Eight Twitter finance gurus indicted in criminal pump-and-dump scheme

The US Department of Justice indicted eight online financial influencers with criminal securities fraud for executing a $114 million pump-and-dump scheme on their collective 1.5 million Twitter followers.

According to an indictment, members of a Discord-based forum called Atlas Trading used that platform and Twitter to promote stocks they had bought in bulk, making misleading statements about the value of the shares and their intent to hold them. Once the price was raised by followers, the group allegedly secretly sold the shares to maximize their profits. The Securities and Exchange Commission (SEC) filed a parallel civil lawsuit. Both complaints accuse seven of the men directly of securities fraud, while an eighth member is accused of aiding the conspiracy through a finance podcast. The conspiracy allegedly ran from January 2020 to at least April 2022, covering an explosion of interest in stock trading during the pandemic.

“I’m playing this extremely smart”

The conspirators include Edward Constantinescu (who called himself Zack Morris on Twitter and currently has 500,000 followers), Perry “PJ” Matlock, John Rybarczyk (who called himself “The Stock Sniper”, with 267,000 followers), Gary Deel (“ Mystick Mac,” with 143,000 followers), Stefan Hrvatin (“Lade Backk,” with 150,000 followers), Tom Cooperman (“Tommy Coops,” with 129,000 followers), Mitchell Hennessey (“Hugh Henne,” with 237,000 followers ) and Daniel Knight (“Dan, Deity of Dips,” with 170,000 followers). Knight published a podcast called Cents: entering raw which was co-hosted by one of the alleged scammers and, according to the SEC, promoted the others as expert traders.

The defendants’ fraud charges carry a maximum sentence of 25 years each, and Constantinescu faces an additional 10 years on the charge of engaging in illegal currency transactions.

The case is a still relatively rare example of legal consequences in the risk-taking, personality-driven, positivity-obsessed world of financial influencers, who combine unofficial trading advice with conspicuous displays of success; in the case of the eight defendants here, “Tweeted images of luxury residential properties, vehicles, jewelry, and other luxury items.” And the Justice Department indictment cites a series of brazen text messages and voice conversations recorded between the alleged participants in the scheme.

At one point, Knight mocks an anonymous co-conspirator who worries about getting caught and says he wants to shop “the right way”: “The right fucking way?
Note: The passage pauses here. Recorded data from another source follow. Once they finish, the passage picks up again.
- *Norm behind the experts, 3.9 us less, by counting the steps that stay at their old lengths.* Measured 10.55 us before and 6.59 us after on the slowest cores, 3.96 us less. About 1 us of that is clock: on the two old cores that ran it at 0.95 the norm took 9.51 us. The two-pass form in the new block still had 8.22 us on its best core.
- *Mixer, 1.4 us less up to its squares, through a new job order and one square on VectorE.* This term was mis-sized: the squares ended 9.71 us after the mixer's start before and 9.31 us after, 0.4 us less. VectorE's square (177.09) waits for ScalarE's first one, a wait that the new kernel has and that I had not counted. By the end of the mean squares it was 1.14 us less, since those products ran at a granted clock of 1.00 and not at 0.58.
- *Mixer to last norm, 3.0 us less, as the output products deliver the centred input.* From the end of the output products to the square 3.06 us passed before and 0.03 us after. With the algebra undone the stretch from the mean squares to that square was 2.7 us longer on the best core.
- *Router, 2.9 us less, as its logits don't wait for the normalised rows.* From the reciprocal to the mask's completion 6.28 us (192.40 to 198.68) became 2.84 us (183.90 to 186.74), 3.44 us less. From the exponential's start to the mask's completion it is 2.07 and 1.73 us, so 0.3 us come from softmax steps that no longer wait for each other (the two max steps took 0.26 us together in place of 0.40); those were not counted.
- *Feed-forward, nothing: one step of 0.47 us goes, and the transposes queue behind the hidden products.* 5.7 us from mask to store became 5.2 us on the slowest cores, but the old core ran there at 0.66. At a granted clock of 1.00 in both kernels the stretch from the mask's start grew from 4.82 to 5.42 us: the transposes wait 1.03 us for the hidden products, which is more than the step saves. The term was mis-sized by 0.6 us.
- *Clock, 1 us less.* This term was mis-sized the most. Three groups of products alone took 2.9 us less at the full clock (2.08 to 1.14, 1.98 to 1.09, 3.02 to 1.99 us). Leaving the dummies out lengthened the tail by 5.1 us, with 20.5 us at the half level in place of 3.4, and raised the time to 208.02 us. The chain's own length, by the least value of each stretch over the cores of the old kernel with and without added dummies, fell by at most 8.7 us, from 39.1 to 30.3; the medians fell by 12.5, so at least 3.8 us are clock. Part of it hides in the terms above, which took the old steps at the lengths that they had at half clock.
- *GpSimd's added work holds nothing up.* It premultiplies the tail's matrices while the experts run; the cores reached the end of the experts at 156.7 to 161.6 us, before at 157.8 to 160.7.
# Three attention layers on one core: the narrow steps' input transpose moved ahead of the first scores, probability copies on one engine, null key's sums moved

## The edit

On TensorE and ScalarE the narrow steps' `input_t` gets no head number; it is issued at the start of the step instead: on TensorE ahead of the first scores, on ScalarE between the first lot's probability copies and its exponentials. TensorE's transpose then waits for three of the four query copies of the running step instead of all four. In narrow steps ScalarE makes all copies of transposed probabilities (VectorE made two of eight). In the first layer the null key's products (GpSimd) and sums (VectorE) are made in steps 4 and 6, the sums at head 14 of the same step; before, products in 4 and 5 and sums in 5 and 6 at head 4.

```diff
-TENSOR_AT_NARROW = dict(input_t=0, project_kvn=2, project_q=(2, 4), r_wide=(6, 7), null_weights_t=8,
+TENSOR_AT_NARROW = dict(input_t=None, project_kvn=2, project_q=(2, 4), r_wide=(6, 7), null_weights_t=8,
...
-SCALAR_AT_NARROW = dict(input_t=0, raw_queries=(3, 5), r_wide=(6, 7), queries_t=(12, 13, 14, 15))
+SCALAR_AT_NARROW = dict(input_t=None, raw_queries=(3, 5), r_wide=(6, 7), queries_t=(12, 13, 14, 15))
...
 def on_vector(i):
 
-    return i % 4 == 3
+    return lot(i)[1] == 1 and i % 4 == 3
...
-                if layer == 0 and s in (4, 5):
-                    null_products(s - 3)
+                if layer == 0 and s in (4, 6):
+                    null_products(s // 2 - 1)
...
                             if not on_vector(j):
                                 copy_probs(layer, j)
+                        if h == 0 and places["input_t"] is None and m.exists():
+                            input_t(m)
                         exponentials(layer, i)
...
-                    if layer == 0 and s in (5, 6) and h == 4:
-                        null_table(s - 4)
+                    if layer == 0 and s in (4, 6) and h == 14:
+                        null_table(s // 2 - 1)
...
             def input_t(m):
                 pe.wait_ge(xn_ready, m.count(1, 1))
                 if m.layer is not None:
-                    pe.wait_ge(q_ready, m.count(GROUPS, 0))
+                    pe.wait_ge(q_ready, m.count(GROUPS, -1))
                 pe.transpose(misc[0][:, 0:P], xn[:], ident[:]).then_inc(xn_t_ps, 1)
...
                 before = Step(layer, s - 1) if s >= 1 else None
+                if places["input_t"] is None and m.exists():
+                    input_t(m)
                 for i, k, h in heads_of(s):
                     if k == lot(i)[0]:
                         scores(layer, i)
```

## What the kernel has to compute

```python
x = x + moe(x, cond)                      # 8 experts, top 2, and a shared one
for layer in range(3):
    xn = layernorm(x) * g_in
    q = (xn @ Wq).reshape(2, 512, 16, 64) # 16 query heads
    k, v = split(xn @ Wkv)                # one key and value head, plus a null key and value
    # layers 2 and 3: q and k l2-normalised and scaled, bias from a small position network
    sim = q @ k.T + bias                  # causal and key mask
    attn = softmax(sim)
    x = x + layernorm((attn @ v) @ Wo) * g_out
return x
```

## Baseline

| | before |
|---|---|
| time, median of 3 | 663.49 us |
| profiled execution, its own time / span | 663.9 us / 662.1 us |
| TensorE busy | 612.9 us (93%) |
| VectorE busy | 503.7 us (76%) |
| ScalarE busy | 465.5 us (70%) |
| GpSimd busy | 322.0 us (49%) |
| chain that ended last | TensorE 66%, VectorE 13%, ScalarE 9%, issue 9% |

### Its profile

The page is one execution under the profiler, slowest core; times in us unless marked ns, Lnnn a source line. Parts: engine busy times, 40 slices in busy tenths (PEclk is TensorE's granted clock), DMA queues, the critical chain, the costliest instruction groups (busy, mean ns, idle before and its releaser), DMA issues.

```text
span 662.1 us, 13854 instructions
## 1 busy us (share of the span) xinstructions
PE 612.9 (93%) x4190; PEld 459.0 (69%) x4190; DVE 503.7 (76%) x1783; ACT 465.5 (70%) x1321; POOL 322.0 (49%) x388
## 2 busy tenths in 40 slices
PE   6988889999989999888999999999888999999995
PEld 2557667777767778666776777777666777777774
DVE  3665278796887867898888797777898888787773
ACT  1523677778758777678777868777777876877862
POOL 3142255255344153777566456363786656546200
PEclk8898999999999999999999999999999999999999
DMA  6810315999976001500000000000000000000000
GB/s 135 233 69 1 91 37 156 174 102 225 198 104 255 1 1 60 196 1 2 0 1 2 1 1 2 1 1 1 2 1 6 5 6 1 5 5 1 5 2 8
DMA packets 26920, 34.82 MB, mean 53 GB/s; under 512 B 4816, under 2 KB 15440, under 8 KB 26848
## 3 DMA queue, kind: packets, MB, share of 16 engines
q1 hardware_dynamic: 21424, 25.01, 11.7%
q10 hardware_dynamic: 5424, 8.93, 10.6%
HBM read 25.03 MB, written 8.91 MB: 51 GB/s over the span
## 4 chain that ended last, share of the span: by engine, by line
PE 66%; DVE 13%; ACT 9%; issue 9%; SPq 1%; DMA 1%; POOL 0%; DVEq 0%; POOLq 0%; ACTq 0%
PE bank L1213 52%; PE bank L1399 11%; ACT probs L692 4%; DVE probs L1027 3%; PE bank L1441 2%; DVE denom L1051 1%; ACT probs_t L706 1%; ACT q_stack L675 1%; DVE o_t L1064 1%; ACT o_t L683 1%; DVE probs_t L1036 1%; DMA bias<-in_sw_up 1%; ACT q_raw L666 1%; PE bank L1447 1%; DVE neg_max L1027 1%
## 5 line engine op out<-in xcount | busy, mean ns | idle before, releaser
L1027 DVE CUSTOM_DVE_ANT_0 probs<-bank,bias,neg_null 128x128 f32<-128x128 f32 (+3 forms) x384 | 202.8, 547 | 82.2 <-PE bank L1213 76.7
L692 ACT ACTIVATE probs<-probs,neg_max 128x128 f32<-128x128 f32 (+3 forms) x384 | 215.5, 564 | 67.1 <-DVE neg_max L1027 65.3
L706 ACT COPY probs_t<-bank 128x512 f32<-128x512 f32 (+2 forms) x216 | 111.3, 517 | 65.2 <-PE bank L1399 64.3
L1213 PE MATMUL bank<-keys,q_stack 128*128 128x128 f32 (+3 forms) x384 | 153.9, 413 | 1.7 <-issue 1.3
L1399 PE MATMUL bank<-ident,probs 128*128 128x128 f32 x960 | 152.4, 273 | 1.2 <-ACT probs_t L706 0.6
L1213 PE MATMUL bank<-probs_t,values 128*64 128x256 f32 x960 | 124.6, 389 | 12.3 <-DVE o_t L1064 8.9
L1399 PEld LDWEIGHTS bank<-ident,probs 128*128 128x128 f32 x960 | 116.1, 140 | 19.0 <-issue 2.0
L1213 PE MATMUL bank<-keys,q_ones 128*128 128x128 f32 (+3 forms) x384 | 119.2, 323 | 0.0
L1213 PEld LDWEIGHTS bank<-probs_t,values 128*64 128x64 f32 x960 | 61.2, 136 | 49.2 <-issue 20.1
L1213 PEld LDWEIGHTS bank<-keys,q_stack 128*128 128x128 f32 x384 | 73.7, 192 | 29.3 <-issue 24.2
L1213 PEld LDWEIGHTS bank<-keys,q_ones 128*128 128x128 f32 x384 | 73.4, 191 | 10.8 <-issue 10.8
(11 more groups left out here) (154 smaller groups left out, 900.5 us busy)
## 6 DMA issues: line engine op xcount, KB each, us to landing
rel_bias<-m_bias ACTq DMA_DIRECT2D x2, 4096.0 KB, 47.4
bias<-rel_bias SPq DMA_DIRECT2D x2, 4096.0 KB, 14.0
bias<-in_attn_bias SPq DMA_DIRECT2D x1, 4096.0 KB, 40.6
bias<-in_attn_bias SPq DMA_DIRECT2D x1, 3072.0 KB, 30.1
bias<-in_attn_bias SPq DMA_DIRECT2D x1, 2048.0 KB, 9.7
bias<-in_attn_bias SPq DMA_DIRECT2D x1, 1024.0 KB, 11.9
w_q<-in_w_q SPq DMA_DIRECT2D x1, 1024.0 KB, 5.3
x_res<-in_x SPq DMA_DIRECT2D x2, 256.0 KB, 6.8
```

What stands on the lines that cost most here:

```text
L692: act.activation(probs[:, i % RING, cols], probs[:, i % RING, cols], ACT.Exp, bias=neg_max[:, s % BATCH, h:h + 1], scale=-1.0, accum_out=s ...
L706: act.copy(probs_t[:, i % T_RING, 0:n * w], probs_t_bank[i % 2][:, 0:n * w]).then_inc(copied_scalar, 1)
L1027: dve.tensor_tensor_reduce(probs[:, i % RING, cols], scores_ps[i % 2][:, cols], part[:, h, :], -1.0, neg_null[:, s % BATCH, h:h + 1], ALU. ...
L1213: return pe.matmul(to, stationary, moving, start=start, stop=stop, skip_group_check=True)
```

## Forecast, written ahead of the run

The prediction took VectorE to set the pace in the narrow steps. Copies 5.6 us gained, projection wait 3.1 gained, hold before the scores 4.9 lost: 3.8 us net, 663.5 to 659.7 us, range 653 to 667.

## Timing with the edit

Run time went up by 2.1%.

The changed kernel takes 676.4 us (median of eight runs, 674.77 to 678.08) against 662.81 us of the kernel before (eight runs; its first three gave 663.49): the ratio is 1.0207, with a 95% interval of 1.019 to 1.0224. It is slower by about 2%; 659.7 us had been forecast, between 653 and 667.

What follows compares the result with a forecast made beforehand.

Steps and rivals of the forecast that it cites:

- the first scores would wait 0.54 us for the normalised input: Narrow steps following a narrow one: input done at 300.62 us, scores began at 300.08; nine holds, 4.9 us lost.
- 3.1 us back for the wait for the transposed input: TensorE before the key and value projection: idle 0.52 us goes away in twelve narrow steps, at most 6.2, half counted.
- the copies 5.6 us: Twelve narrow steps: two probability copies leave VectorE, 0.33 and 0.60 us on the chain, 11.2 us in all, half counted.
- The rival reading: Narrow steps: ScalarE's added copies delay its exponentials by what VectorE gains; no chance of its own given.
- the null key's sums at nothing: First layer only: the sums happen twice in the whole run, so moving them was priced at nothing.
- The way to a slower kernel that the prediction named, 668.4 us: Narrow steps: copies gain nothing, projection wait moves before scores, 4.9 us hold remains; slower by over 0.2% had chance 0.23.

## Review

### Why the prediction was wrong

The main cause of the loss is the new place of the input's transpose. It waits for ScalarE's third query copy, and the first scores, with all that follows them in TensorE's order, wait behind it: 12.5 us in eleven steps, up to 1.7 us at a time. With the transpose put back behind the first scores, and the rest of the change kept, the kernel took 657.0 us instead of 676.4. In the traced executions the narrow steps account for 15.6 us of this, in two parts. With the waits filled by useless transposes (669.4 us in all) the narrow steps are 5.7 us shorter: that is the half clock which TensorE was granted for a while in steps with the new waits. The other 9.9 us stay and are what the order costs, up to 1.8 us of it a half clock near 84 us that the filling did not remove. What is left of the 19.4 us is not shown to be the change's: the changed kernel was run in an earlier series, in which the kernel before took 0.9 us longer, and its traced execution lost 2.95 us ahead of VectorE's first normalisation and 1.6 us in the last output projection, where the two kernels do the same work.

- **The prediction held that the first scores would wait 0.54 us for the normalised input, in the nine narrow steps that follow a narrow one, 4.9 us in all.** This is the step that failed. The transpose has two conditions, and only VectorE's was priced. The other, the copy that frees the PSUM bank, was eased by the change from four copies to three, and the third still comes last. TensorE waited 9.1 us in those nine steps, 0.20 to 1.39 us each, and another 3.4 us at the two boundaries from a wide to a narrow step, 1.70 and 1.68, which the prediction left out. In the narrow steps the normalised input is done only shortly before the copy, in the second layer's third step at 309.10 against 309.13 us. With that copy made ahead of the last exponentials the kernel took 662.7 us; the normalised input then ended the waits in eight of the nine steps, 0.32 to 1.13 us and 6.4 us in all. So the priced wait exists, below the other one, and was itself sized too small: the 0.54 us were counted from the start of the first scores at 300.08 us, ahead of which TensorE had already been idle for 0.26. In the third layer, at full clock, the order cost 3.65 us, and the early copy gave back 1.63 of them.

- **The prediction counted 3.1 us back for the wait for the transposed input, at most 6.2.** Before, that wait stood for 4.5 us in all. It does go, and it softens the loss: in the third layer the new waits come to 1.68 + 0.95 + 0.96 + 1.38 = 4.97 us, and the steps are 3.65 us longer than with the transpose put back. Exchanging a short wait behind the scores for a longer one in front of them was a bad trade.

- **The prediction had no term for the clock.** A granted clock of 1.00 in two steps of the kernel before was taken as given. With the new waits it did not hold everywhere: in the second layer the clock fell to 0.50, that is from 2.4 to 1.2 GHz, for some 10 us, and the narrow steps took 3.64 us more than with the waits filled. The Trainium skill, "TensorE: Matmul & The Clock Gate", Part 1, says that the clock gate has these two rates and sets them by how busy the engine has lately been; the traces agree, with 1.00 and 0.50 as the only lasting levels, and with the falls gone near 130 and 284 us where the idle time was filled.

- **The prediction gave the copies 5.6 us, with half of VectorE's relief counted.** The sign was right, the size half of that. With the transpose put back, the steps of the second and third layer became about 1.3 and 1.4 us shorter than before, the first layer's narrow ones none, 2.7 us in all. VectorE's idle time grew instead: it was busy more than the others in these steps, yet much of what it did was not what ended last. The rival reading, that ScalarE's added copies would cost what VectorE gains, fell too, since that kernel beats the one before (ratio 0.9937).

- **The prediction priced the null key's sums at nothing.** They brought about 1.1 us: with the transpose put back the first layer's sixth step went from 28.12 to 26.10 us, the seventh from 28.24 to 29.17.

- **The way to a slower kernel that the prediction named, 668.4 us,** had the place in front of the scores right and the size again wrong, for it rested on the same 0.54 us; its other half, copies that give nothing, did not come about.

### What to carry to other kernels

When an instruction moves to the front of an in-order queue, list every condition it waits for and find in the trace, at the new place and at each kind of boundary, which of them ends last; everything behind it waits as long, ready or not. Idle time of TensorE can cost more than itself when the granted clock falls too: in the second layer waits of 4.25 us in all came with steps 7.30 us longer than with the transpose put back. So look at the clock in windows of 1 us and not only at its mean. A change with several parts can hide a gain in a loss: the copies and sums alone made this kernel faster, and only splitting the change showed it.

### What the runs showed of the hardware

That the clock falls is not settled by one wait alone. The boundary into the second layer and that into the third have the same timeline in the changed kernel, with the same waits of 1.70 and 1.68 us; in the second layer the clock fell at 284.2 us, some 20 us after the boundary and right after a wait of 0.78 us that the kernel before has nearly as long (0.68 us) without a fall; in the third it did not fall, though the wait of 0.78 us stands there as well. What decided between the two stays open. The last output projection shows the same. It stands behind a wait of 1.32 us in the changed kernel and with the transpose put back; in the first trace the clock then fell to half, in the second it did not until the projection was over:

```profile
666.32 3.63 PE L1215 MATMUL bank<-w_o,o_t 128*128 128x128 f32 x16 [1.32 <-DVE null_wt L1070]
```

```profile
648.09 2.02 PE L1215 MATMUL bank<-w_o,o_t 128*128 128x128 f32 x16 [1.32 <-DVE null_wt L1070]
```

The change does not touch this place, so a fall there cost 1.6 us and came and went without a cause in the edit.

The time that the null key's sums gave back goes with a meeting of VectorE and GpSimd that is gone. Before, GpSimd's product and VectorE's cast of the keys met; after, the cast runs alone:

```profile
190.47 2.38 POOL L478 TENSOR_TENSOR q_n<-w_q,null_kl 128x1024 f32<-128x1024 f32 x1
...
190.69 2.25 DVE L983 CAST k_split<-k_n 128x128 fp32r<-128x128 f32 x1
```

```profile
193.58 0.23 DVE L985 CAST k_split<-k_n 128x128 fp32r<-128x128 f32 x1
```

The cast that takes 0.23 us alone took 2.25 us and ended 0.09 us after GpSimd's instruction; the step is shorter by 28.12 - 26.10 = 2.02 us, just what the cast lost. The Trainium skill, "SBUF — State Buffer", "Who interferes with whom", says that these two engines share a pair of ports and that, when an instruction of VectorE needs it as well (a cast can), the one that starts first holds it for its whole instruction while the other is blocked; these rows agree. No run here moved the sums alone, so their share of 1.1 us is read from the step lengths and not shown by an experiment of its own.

We’re stealing fucking idiots’ money.” , Knight boasts.(Asterisks reproduced from indictment.) In the same conversation, Cooperman describes the mechanics of how Rybarczyk pumps stocks:

Like what [RYBARCZYK] what it does is it alerts him, and then like five minutes later all his little minions start retweeting him and saying ‘i added with him’, so, like, it builds hype again. It happens every time. They got this shit down to the damn science. It’s great.

However, in another recording, Knight worries that other members of the right may be receiving also shameless. “I’m playing this extremely smart, very long term. If you don’t believe all these motherfuckers are going to jail or at least get sued, you’re crazy,” the indictment quote reads. “Just wait and see… It’s market manipulation.” (The mention of the indictment of anonymous co-conspirators and recorded conversations implies that, as is not uncommon in financial schemes, someone was ratting out in the metaphorical group chat.)

Twitter shows that Atlas Trading members were identified as stock pumpers long before the indictment. A account called GuruLeaks, for example, posted multiple tweets warning about the group. But the responses include advocates: “who cares… I’ve been since February,” read a May 2022 tweet.

Stocks manipulated included China SXT Pharmaceuticals, Torchlight Energy Resources, GTT Communications, Surface Oncology, Alzamend Neuro, Universe Pharmaceuticals, ABVC BioPharma, DatChat, and Brickell Biotech. The Department of Justice urges people who believe they may have been scammed to contact the address or number listed on their press release.